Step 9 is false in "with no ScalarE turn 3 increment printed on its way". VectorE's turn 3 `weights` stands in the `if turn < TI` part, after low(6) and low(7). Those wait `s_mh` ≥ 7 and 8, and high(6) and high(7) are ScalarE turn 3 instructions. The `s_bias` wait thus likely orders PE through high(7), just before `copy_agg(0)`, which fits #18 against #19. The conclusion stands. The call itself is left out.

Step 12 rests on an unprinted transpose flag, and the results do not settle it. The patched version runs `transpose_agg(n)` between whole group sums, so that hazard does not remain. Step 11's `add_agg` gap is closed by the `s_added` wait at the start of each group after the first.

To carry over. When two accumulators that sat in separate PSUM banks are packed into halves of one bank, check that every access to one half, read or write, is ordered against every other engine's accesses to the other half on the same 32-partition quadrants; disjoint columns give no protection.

※

Repeat the material word for word from its opening line up to and including the line containing "Step 12 rests".

Step 9 is false in "with no ScalarE turn 3 increment printed on its way". VectorE's turn 3 `weights` stands in the `if turn < TI` part, after low(6) and low(7). Those wait `s_mh` ≥ 7 and 8, and high(6) and high(7) are ScalarE turn 3 instructions. The `s_bias` wait thus likely orders PE through high(7), just before `copy_agg(0)`, which fits #18 against #19. The conclusion stands. The call itself is left out.

Step 12 rests on an unprinted transpose flag, and the results do not settle it. The patched version runs `transpose_agg(n)` between whole group sums, so that hazard does not remain. Step 11's `add_agg` gap is closed by the `s_added` wait at the start of each group after the first.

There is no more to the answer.